Use the discriminant to determine whether the quadratic equation has two unequal real solutions, a repeated real solution, or no real solution, without solving the equation.
5x^2-2x+6=0
A. Two Unequal Solutions
B. One repeated Solution
C. No real solutions
I chose C is that correct?
correct, the discriminant has a negative value
To determine the type of solutions without solving the quadratic equation, you can use the discriminant. The discriminant is the expression underneath the square root sign in the quadratic formula and is calculated as follows:
Discriminant (D) = b^2 - 4ac
In the given quadratic equation 5x^2 - 2x + 6 = 0, we can identify the values of a, b, and c from the equation as follows:
a = 5
b = -2
c = 6
Now, substitute these values into the discriminant formula:
D = (-2)^2 - 4(5)(6)
D = 4 - 120
D = -116
By calculating the discriminant, we find that it equals -116.

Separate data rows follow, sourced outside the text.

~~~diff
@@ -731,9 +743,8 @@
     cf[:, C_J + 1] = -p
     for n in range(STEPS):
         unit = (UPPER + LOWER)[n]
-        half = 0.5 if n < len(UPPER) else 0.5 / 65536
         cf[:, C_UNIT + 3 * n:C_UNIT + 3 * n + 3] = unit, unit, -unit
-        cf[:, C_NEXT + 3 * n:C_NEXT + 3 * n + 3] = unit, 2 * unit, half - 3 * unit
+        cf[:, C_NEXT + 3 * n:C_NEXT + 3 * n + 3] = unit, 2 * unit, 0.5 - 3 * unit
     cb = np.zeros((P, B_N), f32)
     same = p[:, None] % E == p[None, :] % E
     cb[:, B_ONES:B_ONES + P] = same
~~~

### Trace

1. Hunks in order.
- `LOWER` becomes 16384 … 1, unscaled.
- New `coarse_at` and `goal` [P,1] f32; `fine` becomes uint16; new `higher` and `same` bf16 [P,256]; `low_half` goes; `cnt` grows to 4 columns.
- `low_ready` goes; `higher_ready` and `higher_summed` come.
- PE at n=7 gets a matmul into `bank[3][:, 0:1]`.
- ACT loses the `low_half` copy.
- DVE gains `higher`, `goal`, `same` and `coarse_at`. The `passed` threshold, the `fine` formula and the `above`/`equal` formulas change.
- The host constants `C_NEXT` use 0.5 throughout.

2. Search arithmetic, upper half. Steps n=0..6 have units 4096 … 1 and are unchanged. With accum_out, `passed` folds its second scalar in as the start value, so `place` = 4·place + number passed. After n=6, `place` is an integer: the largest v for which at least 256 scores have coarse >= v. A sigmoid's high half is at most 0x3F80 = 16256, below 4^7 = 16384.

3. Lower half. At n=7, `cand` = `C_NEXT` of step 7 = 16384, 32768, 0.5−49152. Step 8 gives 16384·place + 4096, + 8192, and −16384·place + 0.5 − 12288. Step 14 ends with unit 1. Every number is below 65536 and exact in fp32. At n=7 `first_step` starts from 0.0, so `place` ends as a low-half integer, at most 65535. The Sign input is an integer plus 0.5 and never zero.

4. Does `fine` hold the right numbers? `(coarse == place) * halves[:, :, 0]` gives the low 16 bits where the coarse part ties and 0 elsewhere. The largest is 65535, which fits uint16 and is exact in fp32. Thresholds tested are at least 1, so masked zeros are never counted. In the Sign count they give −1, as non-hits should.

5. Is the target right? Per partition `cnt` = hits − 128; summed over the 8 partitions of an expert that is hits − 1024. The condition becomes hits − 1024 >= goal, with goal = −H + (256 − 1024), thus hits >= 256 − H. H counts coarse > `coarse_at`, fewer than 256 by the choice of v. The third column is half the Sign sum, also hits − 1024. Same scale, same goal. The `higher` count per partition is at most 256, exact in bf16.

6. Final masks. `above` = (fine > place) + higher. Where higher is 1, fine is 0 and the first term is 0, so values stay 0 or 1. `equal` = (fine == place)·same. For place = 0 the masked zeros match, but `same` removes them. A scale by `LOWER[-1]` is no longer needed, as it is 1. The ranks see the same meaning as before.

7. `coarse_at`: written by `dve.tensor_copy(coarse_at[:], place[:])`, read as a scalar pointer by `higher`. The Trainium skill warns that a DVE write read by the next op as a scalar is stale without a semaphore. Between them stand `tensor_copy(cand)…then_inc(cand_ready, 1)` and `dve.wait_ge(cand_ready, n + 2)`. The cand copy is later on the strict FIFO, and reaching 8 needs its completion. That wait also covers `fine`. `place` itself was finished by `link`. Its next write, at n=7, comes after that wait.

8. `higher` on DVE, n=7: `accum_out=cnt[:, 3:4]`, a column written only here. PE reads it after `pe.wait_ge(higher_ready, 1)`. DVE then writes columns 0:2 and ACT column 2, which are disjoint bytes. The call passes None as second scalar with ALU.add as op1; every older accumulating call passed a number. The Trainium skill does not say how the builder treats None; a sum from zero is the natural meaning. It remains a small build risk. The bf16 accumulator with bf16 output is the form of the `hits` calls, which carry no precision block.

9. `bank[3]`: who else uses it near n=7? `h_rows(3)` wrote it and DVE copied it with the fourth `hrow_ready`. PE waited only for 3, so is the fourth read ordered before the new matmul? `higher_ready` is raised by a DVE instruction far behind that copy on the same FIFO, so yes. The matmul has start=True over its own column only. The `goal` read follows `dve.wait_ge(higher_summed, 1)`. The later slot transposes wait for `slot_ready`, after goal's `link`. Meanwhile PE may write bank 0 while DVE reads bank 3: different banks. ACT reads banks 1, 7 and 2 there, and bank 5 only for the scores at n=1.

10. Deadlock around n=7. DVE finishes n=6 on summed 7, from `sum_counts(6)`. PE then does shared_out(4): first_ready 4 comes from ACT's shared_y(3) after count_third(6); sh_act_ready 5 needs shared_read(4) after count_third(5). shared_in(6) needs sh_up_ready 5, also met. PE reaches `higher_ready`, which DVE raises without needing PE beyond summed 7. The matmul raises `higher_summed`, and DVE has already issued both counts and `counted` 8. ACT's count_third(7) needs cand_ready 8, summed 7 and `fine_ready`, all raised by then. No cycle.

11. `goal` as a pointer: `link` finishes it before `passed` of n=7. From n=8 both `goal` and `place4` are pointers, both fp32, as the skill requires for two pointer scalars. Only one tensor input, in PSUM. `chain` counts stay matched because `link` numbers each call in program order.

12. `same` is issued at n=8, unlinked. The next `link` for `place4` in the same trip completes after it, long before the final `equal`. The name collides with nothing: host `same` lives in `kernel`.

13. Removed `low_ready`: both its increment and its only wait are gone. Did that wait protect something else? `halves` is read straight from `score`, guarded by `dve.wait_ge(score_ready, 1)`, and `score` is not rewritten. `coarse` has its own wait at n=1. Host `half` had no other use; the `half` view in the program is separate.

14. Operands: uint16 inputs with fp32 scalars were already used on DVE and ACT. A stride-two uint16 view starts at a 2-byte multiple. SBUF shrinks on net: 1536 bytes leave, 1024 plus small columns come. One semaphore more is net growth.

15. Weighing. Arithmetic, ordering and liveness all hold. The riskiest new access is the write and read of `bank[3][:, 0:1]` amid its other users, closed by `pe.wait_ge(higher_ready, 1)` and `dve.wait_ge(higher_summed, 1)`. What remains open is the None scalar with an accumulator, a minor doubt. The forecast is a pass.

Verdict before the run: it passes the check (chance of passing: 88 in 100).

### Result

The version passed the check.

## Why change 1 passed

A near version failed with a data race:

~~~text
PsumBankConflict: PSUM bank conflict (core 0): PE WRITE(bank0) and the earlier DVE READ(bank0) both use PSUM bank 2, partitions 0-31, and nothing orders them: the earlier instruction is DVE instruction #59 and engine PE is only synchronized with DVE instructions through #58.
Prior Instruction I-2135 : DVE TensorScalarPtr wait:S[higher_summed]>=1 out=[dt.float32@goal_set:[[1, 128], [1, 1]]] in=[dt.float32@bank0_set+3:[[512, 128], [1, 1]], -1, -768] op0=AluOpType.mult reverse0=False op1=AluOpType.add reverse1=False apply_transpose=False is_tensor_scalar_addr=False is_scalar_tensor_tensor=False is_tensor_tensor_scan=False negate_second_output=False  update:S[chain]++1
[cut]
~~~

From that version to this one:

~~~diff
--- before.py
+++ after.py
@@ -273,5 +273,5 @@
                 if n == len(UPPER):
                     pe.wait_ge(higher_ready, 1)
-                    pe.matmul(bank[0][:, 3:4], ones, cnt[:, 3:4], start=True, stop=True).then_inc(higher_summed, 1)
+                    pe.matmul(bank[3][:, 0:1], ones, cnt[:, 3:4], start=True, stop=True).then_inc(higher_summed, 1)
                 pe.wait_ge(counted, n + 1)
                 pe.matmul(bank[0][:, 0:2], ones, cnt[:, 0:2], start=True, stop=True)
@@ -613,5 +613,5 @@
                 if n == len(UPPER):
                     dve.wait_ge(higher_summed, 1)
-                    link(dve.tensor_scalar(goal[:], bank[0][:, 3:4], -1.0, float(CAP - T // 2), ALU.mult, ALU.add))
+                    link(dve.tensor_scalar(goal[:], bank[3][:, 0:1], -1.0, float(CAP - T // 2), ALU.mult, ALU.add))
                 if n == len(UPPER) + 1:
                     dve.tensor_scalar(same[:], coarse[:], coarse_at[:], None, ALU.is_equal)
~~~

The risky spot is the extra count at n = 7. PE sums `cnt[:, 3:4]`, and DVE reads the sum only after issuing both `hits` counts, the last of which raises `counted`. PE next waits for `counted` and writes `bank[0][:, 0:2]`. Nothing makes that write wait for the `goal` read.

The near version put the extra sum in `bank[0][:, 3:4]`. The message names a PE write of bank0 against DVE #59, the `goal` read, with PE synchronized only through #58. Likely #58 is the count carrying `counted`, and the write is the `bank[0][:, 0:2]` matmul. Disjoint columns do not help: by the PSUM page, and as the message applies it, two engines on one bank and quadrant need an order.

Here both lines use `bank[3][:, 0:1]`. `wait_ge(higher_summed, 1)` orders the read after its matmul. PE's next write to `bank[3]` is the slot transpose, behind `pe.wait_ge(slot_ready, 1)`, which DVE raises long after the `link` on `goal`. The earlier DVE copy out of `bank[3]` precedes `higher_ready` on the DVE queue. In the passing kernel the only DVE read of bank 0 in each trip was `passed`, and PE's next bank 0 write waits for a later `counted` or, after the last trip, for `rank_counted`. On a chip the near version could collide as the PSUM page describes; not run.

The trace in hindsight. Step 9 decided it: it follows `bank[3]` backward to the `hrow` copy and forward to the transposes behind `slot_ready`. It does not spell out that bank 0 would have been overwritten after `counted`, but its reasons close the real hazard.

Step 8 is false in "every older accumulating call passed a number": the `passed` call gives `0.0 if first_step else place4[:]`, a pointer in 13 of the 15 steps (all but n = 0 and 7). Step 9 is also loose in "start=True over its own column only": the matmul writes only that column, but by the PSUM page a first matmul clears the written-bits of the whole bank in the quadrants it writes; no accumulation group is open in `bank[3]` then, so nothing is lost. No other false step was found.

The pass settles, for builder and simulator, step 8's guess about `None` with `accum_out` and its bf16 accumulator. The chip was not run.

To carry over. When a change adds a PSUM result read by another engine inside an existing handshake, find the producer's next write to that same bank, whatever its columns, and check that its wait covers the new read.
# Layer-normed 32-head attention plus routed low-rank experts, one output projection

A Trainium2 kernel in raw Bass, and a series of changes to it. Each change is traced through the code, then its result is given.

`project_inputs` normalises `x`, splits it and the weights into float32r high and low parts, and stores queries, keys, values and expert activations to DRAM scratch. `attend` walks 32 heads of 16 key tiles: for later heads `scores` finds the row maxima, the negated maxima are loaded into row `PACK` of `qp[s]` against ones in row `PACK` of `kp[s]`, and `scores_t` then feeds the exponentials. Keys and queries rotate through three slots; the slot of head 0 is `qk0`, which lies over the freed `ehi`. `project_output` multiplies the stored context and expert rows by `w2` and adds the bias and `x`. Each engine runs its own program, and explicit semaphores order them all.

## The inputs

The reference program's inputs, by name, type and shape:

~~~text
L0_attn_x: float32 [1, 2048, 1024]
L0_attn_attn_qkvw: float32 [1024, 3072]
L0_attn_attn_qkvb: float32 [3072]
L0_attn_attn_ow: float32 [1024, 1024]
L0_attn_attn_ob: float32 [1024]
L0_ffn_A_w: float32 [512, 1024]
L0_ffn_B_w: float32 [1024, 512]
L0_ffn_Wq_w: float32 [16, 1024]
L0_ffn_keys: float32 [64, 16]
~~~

Based on the value of the discriminant, we can determine the type of solutions:
If the discriminant (D) is greater than 0, the quadratic equation has two unequal real solutions.
If the discriminant (D) is equal to 0, the quadratic equation has one repeated real solution.
If the discriminant (D) is less than 0, the quadratic equation has no real solutions.
In this case, since the value of the discriminant is -116 (which is less than 0), it means that the quadratic equation 5x^2 - 2x + 6 = 0 has no real solutions.
Therefore, selecting option C, "No real solutions," is indeed correct.